Wednesday, May 12, 2010

Experimental Blog #28

Comments on 2 books

"A Is for American" - Letters and Other Characters in the Newly United States by Jill Lepore

This original American historian demonstrates how much can be investigated and written about language, and its several cognitive aspects, and how important it all is to individual and national identity.
Jill Lepore's narritives of seven people include prominent known Americans, as well as an American Indian named George Guess, but better known as Sequoyah; and an African named Abd al-Rahman Ibrahima, who was brought to America to be a slave when he was about 26 years of age, but obtained his freedom about 40 years later, and went back to Africa of his own accord.
All of these people left their mark in the world as thoughtful, mentally active, and productive individuals.
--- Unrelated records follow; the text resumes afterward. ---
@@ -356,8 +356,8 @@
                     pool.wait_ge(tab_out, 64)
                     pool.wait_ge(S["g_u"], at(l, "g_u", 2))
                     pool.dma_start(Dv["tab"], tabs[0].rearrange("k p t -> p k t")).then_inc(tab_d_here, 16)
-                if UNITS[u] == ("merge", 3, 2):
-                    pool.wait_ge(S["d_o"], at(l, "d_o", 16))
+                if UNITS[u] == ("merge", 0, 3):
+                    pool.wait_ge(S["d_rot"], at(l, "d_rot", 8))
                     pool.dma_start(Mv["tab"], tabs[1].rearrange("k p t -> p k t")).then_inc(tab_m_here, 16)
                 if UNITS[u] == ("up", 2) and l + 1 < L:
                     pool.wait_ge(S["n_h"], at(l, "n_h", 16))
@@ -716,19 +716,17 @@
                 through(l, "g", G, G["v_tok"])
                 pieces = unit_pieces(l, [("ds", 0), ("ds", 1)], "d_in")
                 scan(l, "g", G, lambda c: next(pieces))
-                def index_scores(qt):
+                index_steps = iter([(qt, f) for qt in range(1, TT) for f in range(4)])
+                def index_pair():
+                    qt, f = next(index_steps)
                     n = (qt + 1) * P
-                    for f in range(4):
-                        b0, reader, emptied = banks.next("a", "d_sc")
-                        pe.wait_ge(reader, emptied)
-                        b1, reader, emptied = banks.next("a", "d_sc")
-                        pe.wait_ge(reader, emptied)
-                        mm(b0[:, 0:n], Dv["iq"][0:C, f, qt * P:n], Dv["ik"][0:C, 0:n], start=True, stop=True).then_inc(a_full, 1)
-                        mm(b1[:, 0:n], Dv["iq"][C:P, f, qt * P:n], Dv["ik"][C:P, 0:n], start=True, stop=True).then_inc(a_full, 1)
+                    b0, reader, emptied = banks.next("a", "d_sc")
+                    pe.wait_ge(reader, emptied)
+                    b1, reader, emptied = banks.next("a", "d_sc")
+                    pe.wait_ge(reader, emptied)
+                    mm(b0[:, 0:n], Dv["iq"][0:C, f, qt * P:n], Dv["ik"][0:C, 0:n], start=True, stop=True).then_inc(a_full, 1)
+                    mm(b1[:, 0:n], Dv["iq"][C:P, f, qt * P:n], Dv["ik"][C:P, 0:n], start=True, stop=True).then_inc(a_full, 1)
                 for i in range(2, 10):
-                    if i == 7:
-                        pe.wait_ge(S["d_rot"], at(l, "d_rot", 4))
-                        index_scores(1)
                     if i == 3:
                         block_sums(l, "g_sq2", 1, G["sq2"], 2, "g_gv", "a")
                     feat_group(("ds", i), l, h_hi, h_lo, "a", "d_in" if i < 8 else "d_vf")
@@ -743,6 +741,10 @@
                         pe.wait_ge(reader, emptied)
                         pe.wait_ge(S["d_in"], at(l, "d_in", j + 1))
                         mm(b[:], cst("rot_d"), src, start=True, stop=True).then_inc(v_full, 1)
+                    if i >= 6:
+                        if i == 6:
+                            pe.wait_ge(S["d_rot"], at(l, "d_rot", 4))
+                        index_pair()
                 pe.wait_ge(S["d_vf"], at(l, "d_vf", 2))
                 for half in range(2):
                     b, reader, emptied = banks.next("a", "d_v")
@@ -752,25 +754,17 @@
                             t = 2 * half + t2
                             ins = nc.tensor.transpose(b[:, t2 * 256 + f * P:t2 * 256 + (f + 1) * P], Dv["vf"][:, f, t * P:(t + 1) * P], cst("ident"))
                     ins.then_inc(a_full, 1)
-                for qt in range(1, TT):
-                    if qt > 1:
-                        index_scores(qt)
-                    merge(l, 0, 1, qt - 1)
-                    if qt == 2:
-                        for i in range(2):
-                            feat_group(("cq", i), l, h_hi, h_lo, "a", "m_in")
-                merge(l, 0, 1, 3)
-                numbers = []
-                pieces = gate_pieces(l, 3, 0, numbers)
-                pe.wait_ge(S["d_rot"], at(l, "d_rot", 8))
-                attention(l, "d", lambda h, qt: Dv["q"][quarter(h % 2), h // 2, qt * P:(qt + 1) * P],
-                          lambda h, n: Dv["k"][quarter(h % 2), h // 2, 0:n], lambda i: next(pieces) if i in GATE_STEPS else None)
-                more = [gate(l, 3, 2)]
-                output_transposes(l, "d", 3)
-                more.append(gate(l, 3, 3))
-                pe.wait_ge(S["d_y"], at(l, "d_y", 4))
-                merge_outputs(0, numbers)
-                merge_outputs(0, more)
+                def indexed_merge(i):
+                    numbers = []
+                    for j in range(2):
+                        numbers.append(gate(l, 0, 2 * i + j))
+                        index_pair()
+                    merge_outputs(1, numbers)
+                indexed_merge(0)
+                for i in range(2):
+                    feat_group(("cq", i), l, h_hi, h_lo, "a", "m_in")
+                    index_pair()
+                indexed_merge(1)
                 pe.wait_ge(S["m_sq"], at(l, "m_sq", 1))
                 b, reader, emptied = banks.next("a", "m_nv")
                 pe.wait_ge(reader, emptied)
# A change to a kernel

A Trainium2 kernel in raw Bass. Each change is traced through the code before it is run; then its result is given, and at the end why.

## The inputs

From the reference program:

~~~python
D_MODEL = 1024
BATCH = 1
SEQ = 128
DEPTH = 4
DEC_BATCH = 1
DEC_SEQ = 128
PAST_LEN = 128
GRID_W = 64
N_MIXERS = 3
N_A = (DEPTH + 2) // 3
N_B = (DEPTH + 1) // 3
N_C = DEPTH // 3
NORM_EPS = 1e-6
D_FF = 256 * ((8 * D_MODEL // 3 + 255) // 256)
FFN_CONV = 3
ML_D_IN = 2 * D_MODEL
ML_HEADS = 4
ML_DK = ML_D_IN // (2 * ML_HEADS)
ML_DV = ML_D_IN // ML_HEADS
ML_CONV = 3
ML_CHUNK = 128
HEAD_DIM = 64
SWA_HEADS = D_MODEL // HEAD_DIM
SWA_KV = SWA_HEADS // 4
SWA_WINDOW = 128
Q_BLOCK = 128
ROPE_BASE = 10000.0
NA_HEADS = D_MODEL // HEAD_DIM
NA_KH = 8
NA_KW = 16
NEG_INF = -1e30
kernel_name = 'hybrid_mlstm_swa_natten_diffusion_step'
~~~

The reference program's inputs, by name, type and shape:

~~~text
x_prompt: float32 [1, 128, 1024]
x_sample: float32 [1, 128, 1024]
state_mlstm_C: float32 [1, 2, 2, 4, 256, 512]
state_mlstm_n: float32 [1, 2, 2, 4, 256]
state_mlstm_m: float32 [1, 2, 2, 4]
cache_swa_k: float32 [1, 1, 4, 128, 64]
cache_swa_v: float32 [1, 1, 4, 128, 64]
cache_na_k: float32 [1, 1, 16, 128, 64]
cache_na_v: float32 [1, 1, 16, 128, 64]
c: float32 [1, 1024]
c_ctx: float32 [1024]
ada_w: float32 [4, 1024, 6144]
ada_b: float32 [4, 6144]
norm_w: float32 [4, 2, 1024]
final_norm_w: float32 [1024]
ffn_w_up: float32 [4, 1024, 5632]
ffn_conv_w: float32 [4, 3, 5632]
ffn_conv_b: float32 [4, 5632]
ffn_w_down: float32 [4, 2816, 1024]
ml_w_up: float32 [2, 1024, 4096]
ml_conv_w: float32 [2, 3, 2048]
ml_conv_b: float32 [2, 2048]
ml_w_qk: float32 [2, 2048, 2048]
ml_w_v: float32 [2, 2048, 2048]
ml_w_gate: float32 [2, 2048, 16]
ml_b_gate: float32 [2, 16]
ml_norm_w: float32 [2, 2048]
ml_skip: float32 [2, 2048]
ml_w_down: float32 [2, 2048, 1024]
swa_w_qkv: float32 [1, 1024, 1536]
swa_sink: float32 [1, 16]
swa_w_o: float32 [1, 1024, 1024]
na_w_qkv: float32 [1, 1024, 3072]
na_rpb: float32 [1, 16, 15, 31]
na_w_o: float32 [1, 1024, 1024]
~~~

"Conspirator" - Lenin in Exile by Helen Rappaport

It seems that Vladimir Ulyanov was a consistent, lifelong, and conscientious student and scholar; but before he was 20 years old he was already getting into trouble with the Okhrana, the Department for the Protection of Order and Public Security.
Vladimir, and his wife Nadya, would spend their entire adult lives repeatedly moving to avoid arrest, or in exile in Siberia{about 3 years}, or in many places in Europe{England, Switzerland, Finland, France, Poland, Germany}from about 30 years of age{for Vladimir}, in 1900 to 47 years of age, in 1917.
This book describes in remarkable detail the many events and people of those years, and in the process describes and uncovers a more believable and human story.
The amount of Lenin's collected works, at least 45 volumes, is truly extraordinary.